Visto, entonces, que el casacionista no logra  persuadir  a  la  Corte  de  la  necesidad  de  su  intervención  para proteger  garantías  fundamentales  o  desarrollar  la  jurisprudencia, se inadmitirá la  demanda  y  se  ordenará  devolver  el  proceso  a  la  oficina  de  origen, no  advirtiendo  violaciones a las garantías fundamentales que la Corte esté en el  deber de proteger de manera oficiosa.   

En mérito de lo expuesto, LA CORTE SUPREMA DE  JUSTICIA, SALA DE CASACIÓN PENAL,   

RESUELVE  

Inadmitir  la demanda de casación presentada  por   el   defensor   de   NEHIL  DE  JESÚS  SÁNCHEZ  DUQUE.     

Contra  esta  decisión no proceden recursos.   

NOTIFÍQUESE Y CÚMPLASE.  

JOSÉ LEONIDAS BUSTOS MARTÍNEZ  

JOSÉ        LUIS       BARCELÓ  CAMACHO                      FERNANDO                              ALBERTO                             CASTRO  CABALLERO                               

EUGENIO          FERNÁNDEZ  CARLIER                     MARÍA                   DEL                  ROSARIO                  GONZÁLEZ  MUÑOZ            

GUSTAVO       ENRIQUE       MALO  FERNÁNDEZ           LUIS     GUILLERMO    SALAZAR  OTERO                                      

                                                                                                         

                                                          

                                                       JAVIER ZAPATA  ORTIZ                           

                                                      Nubia Yolanda Nova García   

                                            Secretaria   

    

1  Folios 70, 84-92, 196-205, 220-228 del cuaderno original 1.   

2  Folios 421-448 del cuaderno original 2.   

3  Folios 472-484 ídem.   

4 C. S.  J., Segunda Instancia 13774, auto de 7 de diciembre de 2001.   
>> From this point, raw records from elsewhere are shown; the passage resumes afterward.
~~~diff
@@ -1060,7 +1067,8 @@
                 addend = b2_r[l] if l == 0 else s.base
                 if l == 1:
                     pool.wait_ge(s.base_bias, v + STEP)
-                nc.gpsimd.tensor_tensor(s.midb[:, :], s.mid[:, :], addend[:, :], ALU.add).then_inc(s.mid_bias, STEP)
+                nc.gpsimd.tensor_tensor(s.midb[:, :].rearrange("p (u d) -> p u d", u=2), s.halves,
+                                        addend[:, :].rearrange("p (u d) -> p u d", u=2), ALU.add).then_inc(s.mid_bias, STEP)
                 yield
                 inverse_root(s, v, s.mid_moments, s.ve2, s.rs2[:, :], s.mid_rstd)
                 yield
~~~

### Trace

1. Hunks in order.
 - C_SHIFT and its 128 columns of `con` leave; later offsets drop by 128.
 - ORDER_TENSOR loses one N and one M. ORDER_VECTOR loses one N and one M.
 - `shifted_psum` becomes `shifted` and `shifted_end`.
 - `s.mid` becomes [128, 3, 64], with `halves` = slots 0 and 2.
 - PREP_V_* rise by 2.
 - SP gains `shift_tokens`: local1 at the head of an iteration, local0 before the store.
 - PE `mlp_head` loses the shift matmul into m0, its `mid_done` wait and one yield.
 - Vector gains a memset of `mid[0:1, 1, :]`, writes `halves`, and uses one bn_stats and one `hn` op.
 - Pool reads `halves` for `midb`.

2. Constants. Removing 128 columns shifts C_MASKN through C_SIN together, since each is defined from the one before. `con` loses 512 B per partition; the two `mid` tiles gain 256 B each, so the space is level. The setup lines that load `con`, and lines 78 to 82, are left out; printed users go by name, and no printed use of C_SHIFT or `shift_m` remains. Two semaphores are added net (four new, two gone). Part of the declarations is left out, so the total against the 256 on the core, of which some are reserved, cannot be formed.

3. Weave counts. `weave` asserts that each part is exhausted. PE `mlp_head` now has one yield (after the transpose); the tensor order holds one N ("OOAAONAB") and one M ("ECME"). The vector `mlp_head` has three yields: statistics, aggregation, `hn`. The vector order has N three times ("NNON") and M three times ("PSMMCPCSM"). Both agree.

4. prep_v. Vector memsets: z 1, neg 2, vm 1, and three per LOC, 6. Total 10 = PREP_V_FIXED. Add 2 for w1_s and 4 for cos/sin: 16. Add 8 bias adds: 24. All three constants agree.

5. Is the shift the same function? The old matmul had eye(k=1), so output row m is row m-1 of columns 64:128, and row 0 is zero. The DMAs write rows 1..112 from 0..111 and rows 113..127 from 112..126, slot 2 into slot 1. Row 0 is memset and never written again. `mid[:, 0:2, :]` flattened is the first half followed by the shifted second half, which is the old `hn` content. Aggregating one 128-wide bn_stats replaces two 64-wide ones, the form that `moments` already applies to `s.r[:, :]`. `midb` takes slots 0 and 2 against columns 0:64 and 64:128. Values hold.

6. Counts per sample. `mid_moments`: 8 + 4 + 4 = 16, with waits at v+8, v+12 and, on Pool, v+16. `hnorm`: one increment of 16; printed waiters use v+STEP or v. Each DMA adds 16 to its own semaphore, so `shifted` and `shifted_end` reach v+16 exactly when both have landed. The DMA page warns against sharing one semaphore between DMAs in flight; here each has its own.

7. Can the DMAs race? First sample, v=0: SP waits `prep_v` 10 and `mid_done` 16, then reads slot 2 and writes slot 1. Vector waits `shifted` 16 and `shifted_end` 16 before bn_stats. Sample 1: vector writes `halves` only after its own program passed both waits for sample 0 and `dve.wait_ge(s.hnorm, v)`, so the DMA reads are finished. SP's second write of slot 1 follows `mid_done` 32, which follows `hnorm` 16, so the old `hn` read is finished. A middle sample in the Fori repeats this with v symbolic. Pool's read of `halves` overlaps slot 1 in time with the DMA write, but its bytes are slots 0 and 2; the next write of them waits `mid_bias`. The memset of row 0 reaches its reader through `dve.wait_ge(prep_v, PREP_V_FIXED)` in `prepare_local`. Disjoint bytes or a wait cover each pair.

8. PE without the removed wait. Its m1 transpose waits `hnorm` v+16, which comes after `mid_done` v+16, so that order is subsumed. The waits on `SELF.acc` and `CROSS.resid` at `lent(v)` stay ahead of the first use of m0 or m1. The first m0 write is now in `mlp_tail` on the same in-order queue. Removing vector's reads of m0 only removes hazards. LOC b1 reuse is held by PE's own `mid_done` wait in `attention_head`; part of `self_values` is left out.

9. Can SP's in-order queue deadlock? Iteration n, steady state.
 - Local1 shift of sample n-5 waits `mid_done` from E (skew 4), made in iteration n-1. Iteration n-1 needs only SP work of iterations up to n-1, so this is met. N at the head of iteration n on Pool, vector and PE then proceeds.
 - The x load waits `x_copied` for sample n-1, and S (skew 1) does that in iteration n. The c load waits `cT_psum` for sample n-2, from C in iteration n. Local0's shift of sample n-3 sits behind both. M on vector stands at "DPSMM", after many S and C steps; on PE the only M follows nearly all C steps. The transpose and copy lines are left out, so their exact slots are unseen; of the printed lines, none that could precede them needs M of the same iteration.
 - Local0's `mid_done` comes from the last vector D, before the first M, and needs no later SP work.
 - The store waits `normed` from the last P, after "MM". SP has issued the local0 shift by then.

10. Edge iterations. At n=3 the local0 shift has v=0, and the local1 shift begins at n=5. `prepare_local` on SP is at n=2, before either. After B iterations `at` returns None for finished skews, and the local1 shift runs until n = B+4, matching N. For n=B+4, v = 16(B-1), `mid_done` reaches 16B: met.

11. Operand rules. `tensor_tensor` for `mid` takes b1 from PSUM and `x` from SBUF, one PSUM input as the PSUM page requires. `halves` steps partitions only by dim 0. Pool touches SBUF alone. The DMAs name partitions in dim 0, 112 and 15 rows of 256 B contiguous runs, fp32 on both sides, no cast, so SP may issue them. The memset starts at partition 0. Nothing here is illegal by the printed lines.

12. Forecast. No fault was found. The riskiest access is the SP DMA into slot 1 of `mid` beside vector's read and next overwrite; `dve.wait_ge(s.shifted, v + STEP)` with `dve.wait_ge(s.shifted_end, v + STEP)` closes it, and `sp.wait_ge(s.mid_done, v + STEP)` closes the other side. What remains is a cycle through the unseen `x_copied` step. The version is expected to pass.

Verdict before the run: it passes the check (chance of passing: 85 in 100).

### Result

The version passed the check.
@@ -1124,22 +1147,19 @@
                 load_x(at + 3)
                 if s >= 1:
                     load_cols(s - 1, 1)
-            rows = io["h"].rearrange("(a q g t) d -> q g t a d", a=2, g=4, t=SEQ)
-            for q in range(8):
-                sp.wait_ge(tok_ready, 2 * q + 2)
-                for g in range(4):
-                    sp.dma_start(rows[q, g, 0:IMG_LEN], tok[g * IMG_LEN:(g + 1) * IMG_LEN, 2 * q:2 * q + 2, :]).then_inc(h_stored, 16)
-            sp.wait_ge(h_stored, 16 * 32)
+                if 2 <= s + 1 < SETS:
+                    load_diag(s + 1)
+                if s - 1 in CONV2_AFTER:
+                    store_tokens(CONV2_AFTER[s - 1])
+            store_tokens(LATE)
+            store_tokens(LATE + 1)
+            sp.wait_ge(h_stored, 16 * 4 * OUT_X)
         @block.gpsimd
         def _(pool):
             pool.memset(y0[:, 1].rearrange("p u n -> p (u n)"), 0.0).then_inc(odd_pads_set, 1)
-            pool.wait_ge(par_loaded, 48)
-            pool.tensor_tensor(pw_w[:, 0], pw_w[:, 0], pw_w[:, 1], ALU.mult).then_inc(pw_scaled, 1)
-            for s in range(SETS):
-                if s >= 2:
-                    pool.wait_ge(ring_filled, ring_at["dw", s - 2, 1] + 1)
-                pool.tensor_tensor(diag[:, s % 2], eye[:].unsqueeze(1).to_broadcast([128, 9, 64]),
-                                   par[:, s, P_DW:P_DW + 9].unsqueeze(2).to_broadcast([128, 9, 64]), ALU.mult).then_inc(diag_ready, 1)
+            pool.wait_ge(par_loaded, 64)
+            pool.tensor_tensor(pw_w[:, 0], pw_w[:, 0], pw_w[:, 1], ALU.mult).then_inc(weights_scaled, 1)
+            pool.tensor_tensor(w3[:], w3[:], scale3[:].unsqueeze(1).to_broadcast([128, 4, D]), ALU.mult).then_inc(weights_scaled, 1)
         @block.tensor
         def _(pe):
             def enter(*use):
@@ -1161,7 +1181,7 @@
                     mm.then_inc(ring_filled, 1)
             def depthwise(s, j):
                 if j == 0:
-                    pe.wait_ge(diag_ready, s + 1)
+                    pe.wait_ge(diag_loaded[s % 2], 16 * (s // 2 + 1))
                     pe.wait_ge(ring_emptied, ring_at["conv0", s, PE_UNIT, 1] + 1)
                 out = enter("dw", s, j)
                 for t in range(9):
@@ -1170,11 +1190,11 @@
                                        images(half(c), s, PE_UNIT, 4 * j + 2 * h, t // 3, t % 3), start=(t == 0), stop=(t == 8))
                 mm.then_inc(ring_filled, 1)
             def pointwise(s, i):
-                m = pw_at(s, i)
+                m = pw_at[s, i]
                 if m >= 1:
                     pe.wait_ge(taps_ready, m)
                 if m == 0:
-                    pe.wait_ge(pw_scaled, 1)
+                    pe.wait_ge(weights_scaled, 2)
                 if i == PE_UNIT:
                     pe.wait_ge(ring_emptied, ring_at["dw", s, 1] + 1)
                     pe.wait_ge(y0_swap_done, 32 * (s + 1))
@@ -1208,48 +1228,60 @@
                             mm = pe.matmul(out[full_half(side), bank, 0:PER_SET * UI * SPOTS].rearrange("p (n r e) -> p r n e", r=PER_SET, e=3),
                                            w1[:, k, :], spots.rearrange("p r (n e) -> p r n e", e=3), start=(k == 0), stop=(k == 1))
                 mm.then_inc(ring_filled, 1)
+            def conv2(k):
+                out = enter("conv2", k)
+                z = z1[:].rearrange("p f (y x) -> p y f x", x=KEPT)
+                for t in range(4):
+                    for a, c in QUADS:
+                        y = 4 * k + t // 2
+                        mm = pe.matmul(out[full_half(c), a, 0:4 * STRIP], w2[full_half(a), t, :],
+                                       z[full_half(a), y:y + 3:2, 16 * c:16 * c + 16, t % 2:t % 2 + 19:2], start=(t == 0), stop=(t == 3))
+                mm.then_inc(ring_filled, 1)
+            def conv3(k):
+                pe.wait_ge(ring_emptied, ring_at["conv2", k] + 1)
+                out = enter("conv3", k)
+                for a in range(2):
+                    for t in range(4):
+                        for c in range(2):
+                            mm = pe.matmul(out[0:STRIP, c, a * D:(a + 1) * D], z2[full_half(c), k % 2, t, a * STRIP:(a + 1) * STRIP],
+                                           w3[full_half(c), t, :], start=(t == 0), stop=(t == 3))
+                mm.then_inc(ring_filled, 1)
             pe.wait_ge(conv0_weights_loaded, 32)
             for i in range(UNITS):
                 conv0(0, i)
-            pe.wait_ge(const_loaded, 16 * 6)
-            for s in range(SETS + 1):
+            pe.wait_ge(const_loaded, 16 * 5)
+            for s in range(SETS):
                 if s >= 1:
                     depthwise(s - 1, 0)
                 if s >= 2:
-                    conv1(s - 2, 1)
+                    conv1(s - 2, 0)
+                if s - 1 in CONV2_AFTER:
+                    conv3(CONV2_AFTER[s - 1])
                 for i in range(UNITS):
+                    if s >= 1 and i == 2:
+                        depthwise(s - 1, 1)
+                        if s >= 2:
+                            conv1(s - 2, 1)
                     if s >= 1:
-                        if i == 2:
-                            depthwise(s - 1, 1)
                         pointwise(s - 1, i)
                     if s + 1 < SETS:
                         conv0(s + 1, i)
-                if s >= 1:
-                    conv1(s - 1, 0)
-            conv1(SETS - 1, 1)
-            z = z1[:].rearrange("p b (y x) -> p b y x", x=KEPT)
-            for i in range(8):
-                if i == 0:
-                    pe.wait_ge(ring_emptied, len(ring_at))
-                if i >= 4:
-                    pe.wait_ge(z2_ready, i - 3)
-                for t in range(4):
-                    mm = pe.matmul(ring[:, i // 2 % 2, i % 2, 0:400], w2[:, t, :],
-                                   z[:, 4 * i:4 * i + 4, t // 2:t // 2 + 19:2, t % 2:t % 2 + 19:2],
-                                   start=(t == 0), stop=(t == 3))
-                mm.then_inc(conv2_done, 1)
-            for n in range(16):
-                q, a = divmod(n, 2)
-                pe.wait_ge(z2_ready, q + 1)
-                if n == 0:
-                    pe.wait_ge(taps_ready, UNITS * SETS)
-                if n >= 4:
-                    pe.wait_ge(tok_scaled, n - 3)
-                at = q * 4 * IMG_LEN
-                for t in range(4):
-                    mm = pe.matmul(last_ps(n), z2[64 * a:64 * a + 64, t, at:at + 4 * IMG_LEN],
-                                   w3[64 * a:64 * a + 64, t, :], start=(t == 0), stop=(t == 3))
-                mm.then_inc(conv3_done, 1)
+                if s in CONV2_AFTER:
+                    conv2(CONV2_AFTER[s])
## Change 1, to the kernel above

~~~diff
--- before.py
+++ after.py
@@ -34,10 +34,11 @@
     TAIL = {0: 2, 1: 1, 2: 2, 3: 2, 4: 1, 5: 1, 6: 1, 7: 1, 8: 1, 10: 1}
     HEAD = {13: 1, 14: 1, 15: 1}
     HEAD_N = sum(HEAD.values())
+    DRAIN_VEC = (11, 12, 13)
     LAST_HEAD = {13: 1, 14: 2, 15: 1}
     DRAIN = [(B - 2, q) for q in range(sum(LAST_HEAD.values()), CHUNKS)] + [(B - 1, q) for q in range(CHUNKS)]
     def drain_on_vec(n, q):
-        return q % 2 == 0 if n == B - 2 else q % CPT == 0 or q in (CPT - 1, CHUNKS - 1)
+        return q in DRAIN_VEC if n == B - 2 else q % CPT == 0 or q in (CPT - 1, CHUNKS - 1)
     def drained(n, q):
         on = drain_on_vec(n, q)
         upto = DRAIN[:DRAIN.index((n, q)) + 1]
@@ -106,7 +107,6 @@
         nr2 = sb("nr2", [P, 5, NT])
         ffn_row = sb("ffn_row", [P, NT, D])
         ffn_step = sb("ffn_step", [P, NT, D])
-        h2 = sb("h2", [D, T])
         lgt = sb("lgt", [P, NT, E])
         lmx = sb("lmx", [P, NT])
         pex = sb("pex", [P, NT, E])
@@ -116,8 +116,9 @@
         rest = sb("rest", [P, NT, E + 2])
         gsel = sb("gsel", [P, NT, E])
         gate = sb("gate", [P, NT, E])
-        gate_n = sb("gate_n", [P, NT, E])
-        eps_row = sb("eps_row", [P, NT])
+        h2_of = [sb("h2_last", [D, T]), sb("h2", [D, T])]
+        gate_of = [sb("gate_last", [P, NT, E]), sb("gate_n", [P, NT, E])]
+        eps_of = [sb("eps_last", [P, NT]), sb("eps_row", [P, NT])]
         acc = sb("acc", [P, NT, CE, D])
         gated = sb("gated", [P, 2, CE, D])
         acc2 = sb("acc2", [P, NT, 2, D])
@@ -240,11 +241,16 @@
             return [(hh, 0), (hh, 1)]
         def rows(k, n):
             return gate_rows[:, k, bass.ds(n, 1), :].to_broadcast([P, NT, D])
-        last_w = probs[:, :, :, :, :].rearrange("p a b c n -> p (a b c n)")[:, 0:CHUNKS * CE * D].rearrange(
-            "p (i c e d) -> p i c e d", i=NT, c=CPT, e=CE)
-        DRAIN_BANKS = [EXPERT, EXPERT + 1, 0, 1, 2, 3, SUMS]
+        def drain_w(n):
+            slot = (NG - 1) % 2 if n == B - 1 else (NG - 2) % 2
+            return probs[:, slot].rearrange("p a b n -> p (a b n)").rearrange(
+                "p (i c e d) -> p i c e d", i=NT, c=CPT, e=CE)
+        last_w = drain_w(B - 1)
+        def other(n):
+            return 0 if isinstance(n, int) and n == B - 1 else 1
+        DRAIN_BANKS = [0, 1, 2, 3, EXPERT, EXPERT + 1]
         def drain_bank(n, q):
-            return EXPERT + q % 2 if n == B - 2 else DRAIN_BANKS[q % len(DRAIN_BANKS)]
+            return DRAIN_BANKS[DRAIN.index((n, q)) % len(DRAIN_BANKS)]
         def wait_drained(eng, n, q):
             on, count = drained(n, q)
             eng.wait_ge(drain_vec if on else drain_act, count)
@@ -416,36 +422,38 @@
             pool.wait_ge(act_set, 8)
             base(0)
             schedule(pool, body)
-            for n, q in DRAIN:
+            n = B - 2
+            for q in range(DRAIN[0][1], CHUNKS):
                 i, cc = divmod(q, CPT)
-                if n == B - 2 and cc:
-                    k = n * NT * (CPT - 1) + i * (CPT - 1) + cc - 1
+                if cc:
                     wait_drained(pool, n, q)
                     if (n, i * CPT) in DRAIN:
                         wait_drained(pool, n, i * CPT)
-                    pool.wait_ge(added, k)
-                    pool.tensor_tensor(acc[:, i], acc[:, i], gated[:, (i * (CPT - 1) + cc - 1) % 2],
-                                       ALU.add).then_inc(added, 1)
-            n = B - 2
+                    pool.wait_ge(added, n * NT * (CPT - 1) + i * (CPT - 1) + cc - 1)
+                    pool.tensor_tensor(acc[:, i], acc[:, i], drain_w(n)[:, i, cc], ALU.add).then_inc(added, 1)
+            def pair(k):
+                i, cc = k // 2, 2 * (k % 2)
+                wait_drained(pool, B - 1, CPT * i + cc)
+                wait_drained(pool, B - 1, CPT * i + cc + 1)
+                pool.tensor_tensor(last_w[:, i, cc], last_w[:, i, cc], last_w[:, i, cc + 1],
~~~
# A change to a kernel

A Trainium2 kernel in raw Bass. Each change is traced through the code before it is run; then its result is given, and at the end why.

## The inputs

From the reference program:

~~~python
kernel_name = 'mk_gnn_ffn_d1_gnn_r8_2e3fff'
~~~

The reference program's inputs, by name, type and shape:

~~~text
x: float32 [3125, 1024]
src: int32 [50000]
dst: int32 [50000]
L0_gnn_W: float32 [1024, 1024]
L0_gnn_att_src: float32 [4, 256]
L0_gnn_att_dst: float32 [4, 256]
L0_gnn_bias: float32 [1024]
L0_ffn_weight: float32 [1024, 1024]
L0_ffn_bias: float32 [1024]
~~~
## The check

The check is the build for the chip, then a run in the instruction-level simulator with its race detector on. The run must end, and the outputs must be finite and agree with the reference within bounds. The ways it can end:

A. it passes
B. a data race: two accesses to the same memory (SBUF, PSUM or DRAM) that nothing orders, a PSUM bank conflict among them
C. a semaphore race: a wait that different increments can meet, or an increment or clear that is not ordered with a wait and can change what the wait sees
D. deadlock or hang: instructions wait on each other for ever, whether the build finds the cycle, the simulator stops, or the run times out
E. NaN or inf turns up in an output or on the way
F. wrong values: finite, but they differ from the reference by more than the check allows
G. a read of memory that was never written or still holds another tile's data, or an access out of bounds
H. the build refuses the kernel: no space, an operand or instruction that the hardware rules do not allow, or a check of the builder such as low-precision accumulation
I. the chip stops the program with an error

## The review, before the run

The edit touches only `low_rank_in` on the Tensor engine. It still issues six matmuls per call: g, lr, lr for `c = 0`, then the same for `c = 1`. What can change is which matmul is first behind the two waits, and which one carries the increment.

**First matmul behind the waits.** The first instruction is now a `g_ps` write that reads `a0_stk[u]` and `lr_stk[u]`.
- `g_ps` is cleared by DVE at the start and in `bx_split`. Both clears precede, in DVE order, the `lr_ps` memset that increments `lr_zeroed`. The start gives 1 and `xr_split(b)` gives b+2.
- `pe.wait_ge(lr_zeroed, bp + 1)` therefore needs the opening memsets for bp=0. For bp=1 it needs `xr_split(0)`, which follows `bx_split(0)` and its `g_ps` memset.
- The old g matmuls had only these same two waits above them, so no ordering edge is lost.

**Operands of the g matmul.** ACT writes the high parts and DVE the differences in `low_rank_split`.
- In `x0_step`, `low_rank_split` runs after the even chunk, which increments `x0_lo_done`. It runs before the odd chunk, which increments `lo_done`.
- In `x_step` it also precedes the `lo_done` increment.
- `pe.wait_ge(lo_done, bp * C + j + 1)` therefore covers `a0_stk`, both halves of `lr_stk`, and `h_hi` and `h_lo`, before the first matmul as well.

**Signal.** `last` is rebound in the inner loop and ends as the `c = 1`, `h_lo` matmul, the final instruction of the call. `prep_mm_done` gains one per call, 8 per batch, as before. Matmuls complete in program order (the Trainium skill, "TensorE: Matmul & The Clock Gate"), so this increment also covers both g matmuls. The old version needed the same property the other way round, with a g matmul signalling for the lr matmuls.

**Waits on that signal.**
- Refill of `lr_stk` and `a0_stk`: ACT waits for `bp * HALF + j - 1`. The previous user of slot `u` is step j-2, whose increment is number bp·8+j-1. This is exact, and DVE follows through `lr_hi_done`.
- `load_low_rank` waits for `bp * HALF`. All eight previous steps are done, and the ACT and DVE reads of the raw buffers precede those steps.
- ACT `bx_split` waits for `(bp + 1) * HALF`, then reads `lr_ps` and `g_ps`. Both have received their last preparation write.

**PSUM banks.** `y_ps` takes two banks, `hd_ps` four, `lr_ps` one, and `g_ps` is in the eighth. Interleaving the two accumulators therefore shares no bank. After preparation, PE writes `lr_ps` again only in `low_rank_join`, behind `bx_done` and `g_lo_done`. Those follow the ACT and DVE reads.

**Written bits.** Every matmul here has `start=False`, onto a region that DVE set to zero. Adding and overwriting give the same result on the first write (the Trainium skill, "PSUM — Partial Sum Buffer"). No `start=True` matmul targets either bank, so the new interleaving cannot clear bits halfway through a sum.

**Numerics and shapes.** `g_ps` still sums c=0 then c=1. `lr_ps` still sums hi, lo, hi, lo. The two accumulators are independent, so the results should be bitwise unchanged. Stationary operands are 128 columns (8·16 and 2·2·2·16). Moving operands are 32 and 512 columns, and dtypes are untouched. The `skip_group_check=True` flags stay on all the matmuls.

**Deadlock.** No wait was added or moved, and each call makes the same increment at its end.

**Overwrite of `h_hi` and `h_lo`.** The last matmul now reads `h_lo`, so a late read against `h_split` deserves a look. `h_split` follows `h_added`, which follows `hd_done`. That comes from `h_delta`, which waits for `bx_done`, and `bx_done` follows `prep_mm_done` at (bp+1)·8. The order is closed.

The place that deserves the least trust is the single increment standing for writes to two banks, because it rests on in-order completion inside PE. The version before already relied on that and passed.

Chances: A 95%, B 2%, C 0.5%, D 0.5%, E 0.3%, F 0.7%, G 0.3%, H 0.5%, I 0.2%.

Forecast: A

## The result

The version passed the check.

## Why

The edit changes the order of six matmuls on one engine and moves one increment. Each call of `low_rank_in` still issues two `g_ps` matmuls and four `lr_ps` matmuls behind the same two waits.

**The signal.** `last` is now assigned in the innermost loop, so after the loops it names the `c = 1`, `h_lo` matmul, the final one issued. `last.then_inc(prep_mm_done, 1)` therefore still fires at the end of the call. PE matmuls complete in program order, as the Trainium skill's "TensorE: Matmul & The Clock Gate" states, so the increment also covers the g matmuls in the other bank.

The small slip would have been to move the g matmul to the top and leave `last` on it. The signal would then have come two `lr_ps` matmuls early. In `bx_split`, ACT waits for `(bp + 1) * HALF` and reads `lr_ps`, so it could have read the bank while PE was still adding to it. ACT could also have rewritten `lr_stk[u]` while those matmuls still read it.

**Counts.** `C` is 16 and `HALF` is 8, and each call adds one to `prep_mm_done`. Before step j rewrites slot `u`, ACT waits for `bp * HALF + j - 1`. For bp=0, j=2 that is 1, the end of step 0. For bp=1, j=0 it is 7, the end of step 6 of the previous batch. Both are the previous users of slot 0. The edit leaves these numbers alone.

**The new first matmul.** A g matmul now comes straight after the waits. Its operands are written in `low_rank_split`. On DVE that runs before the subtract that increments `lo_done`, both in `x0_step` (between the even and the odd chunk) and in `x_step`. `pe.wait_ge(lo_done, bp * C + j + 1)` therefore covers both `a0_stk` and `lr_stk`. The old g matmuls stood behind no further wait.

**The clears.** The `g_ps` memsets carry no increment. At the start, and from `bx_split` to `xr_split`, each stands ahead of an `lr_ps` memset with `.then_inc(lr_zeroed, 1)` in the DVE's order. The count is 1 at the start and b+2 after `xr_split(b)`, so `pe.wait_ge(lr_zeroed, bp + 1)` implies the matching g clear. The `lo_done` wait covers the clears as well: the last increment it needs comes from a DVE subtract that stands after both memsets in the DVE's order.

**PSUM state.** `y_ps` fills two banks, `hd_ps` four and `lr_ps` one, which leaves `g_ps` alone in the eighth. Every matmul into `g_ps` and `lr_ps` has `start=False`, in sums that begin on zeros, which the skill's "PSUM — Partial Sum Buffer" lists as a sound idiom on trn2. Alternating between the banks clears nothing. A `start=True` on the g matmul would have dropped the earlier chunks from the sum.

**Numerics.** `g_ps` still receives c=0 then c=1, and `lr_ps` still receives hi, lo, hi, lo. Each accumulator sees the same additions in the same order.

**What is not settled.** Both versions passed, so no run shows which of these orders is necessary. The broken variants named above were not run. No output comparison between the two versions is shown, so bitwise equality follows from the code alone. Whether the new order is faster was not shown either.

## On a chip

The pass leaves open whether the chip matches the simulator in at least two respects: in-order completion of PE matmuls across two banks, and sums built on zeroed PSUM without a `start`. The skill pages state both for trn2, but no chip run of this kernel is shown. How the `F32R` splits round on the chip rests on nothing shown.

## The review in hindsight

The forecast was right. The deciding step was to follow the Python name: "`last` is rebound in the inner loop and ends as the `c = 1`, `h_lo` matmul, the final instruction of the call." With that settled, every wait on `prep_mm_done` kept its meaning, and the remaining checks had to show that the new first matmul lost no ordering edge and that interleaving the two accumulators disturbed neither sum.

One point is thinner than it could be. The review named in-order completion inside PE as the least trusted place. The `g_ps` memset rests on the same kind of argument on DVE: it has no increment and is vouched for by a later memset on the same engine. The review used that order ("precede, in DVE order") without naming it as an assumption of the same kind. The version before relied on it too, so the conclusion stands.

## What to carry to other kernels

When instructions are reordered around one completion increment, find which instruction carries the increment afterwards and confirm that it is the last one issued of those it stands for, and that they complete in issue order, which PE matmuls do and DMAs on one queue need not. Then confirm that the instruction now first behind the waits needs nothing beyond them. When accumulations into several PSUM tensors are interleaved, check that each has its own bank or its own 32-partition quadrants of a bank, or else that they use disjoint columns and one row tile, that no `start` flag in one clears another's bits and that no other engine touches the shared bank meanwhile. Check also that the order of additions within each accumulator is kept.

5 C. S.  J.,  Casación  20673,  fallo  de  25  de  agosto  de 2004. En el mismo sentido:  Segunda  Instancia  15131,  auto  de  27 de septiembre de 2002. Única Instancia  17765,  sentencia  de  17  de  septiembre de 2003. Casación 35919, auto de 6 de  marzo  de  2013.  Revisión  40079,  auto  de  22 de marzo de 2013, entre muchas  otras.    

6  Ídem.   

7  Artículos 80 y 86 del   

Decreto  100  de  1980 y  83 y 86 de la Ley 599 de  2000.